This article was published 18/12/2022 (737 days ago), so information in it may no longer be current.
A production of Nutcracker without children in it just doesn’t quite feel like Nutcracker.
For the past two seasons, the Royal Winnipeg Ballet had to mount scaled-down versions of its Canadiana-inspired holiday classic owing to pandemic restrictions, which meant very few kids could be cast outside of the lead roles of Young Clara, Dieter and Julien.
No mice. No Mounties. A slimmed-down pack of polar bears.
But this year’s Nutcracker, which opens on Wednesday and runs through Dec. 28 at the Centennial Concert Hall, returns with a full complement of kids, restoring some of that much-missed magic.
Dance preview
“It’s very odd to see just adults battling each other rather than the cute little mice in there, and the Mounties,” says Katrin Benedictson, vice principal of the Recreational Division at the RWB School, referring to the famous battle scene with the Mouse King. “(Having the kids) really makes it more of that dream sequence that it’s supposed to be. We’re really excited to be able to have the kids back. And they are so excited.”
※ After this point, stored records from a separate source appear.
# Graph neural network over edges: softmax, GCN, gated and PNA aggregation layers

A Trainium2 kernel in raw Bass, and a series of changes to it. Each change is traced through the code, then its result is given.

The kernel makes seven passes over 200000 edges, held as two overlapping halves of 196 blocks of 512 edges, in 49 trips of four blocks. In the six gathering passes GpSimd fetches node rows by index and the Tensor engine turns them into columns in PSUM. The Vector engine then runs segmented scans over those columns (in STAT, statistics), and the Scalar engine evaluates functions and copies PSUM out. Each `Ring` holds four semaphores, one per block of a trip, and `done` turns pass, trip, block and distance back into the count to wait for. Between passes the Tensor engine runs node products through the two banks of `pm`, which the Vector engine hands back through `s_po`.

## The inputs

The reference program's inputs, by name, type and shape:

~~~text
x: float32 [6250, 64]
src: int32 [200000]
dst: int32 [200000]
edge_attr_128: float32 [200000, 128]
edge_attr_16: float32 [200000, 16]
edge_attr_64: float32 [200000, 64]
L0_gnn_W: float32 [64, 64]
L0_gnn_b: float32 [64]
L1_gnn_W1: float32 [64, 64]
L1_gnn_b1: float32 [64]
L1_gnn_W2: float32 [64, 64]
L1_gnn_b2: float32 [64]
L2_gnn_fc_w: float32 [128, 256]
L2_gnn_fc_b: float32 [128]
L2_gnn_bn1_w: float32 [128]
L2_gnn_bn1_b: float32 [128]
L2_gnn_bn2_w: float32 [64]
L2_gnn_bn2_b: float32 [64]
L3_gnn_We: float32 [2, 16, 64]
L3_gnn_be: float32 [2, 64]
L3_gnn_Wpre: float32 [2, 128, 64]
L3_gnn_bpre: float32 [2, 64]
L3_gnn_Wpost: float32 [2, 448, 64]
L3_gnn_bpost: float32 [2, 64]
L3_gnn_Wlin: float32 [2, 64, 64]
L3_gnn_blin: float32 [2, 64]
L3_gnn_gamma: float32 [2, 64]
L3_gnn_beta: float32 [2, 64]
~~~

That excitement is palpable at the RWB’s Graham Avenue studios on a snowy December morning. Nutcracker season is always a buzzy one for a ballet company and, for the kids, it’s electric. After all, this is their big chance to perform with the professionals on the big stage.
For Bella Watkins, a Level 4 Professional Division student at the RWB School, this year’s Nutcracker is particularly momentous. She will be the first Black dancer to portray Young Clara since 2007.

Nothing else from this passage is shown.